_WHAT IS NEEDED_
Should a line in the entries below contain "banks", return that line.

[[ GIVEN DATA, beginning ]]

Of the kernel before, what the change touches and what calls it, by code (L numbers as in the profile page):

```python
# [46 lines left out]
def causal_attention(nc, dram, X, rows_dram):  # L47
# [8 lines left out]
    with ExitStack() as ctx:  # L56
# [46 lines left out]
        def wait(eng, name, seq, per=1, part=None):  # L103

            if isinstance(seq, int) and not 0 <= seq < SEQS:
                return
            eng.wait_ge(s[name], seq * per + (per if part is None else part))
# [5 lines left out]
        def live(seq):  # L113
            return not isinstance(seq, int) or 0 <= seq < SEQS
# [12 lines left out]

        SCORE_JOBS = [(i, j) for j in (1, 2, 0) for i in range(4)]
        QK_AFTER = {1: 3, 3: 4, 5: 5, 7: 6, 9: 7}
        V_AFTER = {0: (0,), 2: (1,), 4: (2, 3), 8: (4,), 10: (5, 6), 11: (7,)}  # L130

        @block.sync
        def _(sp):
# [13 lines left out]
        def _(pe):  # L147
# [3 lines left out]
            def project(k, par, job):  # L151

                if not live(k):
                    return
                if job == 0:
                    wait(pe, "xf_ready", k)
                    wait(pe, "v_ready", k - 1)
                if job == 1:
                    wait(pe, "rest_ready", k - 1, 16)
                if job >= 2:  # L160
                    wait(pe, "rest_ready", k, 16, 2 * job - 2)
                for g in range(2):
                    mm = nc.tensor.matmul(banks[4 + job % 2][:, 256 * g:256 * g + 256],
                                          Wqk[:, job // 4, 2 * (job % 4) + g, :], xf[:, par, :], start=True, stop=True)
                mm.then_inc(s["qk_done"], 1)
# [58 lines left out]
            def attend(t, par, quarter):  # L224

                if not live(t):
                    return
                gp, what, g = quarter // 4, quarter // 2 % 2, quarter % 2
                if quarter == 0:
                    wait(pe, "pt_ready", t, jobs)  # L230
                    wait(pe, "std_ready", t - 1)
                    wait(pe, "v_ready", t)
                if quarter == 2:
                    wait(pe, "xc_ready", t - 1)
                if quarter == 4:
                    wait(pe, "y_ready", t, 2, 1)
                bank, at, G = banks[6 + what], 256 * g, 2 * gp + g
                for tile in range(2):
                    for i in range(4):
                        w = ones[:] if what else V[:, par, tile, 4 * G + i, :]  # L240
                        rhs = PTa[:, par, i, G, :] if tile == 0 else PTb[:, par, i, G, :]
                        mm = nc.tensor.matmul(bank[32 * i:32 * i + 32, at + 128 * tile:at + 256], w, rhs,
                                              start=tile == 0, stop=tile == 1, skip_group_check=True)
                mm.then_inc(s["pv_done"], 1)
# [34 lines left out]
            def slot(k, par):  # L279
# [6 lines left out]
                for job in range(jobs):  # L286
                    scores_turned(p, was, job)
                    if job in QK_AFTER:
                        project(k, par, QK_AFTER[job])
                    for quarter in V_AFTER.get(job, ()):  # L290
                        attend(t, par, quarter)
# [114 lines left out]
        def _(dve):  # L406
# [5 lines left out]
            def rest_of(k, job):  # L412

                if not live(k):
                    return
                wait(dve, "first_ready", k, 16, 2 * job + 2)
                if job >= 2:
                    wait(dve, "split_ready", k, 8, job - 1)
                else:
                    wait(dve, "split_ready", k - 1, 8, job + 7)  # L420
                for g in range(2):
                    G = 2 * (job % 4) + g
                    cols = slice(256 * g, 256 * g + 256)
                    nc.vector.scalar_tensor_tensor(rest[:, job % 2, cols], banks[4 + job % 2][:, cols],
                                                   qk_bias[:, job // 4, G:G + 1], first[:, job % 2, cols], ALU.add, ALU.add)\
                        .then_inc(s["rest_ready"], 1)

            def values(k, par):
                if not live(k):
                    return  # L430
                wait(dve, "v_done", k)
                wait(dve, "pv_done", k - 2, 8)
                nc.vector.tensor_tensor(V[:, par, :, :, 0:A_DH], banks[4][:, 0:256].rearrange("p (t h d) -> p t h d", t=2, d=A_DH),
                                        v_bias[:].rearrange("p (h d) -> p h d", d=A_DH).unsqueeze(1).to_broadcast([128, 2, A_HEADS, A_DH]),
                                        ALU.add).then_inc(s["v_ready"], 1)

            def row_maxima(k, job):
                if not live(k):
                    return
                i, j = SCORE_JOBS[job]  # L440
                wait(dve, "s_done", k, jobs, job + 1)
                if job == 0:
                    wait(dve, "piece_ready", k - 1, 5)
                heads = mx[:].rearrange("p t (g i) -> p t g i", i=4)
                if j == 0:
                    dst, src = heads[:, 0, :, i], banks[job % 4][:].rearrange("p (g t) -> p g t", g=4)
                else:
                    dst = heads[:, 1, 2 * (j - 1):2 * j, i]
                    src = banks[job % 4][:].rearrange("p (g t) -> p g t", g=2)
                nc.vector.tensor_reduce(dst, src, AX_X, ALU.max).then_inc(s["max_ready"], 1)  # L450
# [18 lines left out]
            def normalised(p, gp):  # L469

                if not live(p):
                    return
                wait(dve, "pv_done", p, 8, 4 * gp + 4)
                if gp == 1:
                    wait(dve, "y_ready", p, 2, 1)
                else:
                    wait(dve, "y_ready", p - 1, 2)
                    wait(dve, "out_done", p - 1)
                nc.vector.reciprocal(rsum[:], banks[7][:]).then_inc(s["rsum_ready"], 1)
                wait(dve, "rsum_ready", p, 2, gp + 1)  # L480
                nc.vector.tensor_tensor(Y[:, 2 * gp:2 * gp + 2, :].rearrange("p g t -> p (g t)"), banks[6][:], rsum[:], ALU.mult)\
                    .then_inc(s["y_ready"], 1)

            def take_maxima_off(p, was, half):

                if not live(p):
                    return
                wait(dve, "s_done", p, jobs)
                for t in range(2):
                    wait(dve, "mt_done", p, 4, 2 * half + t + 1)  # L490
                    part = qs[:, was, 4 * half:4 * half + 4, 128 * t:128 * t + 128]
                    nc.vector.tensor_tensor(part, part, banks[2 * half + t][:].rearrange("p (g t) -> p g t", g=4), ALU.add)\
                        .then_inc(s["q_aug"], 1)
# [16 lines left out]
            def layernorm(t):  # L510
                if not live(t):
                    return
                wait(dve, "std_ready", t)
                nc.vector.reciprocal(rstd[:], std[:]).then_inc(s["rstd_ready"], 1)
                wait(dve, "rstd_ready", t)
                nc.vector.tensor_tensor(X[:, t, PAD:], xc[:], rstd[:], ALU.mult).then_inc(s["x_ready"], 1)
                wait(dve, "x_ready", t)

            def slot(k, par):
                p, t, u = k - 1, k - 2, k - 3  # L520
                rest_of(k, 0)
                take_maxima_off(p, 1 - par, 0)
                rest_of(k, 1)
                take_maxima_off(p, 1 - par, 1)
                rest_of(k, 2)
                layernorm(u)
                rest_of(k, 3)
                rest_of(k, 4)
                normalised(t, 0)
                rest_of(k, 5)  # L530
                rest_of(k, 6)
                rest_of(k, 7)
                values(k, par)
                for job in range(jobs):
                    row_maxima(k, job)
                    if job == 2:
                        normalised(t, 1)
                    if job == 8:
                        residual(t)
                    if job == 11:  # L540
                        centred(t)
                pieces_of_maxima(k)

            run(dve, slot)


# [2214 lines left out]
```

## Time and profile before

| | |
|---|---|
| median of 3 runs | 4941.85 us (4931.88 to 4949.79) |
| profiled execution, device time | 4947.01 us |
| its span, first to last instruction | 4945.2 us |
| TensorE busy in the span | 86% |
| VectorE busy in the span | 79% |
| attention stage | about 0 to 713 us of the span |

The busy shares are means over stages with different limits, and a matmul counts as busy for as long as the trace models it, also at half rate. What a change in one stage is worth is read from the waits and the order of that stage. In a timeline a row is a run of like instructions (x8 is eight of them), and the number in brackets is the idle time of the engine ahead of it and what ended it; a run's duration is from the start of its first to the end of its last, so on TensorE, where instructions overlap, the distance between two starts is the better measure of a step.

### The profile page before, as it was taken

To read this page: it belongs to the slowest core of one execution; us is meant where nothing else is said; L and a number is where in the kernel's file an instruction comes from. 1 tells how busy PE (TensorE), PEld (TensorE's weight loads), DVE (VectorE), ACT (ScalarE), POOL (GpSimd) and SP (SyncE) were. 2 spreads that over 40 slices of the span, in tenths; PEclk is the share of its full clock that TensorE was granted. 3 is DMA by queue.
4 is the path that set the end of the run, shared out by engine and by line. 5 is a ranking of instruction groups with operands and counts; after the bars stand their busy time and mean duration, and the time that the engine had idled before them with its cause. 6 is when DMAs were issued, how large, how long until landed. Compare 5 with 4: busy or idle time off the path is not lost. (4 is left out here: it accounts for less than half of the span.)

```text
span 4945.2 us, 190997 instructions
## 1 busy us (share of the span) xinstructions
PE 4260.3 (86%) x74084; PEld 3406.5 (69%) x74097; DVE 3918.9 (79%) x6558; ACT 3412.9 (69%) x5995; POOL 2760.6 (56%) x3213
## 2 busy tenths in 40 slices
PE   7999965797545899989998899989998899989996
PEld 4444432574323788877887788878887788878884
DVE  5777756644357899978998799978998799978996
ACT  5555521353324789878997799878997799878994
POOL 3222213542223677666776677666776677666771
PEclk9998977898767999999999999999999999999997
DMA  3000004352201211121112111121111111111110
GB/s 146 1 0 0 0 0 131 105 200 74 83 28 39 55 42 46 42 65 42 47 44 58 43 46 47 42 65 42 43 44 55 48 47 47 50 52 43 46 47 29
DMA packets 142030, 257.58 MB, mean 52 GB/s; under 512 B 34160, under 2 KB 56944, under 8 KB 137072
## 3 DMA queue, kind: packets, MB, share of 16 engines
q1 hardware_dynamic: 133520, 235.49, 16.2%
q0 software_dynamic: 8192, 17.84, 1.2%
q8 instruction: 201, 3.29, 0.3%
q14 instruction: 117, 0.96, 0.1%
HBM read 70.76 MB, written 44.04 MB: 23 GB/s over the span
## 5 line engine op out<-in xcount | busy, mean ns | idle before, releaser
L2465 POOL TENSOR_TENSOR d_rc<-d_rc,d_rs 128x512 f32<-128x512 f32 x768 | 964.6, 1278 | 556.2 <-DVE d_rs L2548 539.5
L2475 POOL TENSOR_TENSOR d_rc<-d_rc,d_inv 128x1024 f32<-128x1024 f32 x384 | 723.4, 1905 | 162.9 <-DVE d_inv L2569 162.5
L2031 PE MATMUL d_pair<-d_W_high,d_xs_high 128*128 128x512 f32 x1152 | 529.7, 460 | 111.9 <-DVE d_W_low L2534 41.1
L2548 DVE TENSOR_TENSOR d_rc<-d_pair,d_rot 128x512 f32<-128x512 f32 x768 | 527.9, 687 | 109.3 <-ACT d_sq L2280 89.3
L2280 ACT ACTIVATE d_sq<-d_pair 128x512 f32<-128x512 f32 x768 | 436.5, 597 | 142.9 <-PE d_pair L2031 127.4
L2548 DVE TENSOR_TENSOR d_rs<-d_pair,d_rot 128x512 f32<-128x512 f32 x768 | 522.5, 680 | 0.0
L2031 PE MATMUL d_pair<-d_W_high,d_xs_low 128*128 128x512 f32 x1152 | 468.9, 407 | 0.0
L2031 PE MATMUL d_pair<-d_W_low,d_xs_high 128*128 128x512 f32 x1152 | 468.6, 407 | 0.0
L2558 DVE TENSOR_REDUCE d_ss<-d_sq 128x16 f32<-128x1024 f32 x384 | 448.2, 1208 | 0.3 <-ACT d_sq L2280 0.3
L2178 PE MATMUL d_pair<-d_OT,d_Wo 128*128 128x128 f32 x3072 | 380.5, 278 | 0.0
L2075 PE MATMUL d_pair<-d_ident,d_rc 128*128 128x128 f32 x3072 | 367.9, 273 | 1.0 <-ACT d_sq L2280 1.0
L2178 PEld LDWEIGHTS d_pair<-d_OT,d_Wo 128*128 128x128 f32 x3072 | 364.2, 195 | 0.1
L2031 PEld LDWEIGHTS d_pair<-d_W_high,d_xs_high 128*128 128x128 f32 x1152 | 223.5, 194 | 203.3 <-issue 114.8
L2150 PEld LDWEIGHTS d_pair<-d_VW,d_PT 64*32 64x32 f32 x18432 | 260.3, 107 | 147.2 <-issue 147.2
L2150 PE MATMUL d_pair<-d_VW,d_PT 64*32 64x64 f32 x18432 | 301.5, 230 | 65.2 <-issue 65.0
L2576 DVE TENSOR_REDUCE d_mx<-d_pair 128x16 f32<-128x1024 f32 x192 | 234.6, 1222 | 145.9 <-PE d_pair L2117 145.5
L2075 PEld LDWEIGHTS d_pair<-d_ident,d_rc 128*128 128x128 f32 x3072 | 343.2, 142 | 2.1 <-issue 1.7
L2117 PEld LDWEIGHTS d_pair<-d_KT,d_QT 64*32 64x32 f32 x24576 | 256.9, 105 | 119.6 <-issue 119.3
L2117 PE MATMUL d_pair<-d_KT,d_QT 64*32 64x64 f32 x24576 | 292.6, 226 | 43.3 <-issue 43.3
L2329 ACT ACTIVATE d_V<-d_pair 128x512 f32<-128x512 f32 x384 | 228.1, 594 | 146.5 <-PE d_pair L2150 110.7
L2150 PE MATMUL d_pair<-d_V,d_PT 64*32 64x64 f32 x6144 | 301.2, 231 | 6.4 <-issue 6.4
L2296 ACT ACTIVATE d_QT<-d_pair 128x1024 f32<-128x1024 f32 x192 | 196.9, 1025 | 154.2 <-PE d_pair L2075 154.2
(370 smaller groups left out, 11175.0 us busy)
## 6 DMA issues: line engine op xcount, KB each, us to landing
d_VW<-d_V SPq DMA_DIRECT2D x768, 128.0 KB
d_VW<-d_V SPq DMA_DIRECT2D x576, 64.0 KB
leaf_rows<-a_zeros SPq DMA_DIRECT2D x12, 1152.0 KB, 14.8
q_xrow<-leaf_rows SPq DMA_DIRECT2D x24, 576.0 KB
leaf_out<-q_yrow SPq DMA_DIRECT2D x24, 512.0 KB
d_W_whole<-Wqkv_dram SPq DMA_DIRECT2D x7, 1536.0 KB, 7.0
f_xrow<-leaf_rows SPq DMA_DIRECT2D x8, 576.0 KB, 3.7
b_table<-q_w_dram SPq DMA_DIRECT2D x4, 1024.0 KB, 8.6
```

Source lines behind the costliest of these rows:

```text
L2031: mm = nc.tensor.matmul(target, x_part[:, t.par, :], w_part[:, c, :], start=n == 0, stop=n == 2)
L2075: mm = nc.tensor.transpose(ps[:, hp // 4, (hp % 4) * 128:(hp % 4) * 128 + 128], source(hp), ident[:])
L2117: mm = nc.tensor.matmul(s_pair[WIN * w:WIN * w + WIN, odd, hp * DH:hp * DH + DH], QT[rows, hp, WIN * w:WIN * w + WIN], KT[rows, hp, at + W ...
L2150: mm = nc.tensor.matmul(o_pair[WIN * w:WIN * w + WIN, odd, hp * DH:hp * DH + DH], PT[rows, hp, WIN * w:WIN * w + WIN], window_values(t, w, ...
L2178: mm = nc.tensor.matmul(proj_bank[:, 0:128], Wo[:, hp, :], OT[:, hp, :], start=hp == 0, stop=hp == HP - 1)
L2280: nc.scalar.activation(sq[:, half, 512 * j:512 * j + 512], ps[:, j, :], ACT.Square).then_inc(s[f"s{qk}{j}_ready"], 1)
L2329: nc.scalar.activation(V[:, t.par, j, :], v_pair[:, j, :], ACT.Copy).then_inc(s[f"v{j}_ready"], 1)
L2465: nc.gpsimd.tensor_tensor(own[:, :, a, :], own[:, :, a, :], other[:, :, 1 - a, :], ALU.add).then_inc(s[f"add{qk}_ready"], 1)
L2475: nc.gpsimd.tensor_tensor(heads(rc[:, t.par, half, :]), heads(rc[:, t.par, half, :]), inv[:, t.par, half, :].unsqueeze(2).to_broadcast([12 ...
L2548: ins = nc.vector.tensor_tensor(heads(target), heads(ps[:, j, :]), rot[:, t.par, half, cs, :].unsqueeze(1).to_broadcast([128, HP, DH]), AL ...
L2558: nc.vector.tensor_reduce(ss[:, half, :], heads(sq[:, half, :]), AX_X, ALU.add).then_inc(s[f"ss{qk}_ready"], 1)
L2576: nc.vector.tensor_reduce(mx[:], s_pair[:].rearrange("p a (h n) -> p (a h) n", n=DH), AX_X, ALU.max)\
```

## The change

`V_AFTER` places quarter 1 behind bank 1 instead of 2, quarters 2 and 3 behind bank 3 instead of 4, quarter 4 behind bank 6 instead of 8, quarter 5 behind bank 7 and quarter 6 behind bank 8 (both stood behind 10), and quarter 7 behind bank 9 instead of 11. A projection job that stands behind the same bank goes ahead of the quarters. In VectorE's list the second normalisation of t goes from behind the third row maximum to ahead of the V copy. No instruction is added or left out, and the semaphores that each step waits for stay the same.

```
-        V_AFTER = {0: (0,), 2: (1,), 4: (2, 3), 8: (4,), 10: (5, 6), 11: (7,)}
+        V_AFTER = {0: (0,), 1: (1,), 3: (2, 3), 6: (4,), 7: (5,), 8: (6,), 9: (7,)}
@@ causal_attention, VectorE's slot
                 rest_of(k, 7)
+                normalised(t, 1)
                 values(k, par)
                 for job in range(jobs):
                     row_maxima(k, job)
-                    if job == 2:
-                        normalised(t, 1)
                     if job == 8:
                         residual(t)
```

[[ GIVEN DATA, end ]]

_REPLY_
                    mm = nc.tensor.matmul(banks[4 + job % 2][:, 256 * g:256 * g + 256],
                bank, at, G = banks[6 + what], 256 * g, 2 * gp + g
                    nc.vector.scalar_tensor_tensor(rest[:, job % 2, cols], banks[4 + job % 2][:, cols],
                nc.vector.tensor_tensor(V[:, par, :, :, 0:A_DH], banks[4][:, 0:256].rearrange("p (t h d) -> p t h d", t=2, d=A_DH),
                    dst, src = heads[:, 0, :, i], banks[job % 4][:].rearrange("p (g t) -> p g t", g=4)
                    src = banks[job % 4][:].rearrange("p (g t) -> p g t", g=2)
                nc.vector.reciprocal(rsum[:], banks[7][:]).then_inc(s["rsum_ready"], 1)
                nc.vector.tensor_tensor(Y[:, 2 * gp:2 * gp + 2, :].rearrange("p g t -> p (g t)"), banks[6][:], rsum[:], ALU.mult)\
                    nc.vector.tensor_tensor(part, part, banks[2 * half + t][:].rearrange("p (g t) -> p g t", g=4), ALU.add)\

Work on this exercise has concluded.